Another interesting wrinkle to all of this, but not one that absolves Vegas of their questionable trade tree, is that Pacioretty tore his Achilles after the trade to Carolina, forcing him to miss at least six months of the upcoming season. Of course, Vegas didn’t know this would happen when they made the deal, preserving the questions regarding their logic in the handling of the forward. Realistically, had this happened before the trade, Vegas could have utilized LTIR with Pacioretty, but had he been ready to return ahead of the playoffs, it would have left the team in a difficult position.

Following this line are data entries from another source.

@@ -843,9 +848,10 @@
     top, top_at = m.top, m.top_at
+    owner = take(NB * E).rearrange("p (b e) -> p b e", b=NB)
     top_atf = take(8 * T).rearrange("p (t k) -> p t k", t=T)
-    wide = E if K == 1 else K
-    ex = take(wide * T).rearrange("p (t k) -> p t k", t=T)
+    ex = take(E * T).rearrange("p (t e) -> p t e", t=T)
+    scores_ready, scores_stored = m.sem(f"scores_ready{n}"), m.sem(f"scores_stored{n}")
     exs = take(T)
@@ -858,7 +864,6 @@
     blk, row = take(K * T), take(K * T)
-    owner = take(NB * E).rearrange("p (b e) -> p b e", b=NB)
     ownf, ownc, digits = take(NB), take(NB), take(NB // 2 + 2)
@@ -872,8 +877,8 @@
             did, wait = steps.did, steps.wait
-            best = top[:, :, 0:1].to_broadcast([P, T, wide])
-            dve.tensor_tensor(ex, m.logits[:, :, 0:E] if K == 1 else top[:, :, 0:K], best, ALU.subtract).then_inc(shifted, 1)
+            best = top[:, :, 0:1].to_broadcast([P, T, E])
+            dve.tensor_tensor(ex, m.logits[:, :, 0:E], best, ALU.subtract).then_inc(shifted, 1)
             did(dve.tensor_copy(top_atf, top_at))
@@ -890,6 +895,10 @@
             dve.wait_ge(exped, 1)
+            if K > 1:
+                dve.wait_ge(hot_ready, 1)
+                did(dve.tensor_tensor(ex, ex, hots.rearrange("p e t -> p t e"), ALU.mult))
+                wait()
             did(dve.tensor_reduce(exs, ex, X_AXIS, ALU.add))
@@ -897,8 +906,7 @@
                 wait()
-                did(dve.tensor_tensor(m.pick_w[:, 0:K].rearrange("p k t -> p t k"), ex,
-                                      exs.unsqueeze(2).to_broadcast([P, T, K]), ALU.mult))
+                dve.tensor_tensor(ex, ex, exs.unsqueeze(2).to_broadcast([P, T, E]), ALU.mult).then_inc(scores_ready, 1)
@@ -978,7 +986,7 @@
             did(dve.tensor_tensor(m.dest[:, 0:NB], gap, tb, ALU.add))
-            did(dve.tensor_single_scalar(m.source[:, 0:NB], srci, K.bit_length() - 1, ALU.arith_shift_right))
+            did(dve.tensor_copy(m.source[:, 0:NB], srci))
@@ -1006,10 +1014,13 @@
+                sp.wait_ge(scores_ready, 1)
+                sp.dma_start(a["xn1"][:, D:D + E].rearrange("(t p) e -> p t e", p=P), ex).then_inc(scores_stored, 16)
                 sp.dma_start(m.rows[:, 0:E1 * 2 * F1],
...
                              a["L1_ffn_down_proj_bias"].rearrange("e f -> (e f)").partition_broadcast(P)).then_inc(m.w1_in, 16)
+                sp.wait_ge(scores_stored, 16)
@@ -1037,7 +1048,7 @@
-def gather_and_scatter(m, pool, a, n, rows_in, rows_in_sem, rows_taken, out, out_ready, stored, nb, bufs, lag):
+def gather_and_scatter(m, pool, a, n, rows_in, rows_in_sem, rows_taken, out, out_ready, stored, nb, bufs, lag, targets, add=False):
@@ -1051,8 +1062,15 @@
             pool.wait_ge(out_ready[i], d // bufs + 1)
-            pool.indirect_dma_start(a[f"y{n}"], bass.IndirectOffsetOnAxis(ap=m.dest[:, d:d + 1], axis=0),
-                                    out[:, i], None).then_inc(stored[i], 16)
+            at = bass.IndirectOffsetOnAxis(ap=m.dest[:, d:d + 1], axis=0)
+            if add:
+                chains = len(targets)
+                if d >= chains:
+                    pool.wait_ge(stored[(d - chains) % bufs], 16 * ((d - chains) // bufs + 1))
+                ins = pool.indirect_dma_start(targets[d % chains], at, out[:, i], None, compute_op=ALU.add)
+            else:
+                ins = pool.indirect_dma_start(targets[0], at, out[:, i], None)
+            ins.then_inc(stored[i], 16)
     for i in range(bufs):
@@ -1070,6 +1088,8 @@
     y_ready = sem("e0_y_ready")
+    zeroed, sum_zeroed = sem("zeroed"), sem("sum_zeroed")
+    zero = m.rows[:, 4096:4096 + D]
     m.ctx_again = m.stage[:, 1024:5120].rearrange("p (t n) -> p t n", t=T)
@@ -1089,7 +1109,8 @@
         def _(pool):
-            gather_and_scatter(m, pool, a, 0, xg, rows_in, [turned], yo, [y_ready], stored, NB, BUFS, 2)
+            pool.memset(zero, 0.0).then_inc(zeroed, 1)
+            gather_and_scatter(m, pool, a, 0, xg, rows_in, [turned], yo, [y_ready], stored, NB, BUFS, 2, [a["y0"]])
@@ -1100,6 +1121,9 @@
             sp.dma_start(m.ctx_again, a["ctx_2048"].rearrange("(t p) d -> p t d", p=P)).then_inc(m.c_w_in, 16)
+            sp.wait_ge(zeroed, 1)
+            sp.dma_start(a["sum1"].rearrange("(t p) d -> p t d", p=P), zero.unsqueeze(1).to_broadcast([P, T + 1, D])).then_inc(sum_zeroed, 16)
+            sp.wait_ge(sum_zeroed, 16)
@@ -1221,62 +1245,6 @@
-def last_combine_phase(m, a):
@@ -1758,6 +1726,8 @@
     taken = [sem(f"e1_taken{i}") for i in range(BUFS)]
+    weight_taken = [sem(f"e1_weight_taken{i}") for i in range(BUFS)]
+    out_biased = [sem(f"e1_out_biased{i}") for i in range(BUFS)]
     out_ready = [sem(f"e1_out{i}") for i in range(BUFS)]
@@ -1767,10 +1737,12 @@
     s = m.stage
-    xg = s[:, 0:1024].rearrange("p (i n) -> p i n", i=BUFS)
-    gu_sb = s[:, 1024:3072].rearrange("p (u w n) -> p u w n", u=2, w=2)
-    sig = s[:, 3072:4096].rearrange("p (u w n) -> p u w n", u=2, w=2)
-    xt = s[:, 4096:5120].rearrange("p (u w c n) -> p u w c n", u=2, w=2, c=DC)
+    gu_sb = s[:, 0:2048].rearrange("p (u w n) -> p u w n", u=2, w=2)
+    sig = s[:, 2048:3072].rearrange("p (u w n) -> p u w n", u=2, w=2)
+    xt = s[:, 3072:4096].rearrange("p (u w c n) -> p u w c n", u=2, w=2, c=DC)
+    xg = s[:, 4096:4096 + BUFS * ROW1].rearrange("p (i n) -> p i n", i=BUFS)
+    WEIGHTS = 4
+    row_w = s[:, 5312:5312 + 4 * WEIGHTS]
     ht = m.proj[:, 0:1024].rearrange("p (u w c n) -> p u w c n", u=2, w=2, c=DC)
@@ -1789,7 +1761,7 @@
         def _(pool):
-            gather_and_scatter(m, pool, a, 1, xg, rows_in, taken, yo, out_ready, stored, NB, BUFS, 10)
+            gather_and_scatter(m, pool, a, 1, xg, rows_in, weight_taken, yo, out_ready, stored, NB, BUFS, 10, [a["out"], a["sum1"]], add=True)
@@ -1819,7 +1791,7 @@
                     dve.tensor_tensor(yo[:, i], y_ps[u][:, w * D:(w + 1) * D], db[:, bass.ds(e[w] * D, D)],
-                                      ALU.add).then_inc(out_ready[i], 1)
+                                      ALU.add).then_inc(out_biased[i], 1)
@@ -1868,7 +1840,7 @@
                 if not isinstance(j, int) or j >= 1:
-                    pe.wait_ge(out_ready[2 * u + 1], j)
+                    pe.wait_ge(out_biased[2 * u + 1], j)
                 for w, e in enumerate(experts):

Hindsight is twenty-twenty, as the saying goes, and that applies to any transaction, but the Pacioretty-to-Vegas trade from four years ago today is a fascinating retrospective into roster, cap, and asset management. Vegas gave up plenty for Pacioretty, but it was most likely worthwhile as they got back arguably more than they bargained for. But after four seasons and just one more to go under their current commitment, the team essentially walked away from their player while Montreal continues to reap the reward with one of the league’s most exciting young stars. One question to ponder as we consider these last four years: how is this viewed, all else the same, had Vegas won a Stanley Cup with Pacioretty in the fold?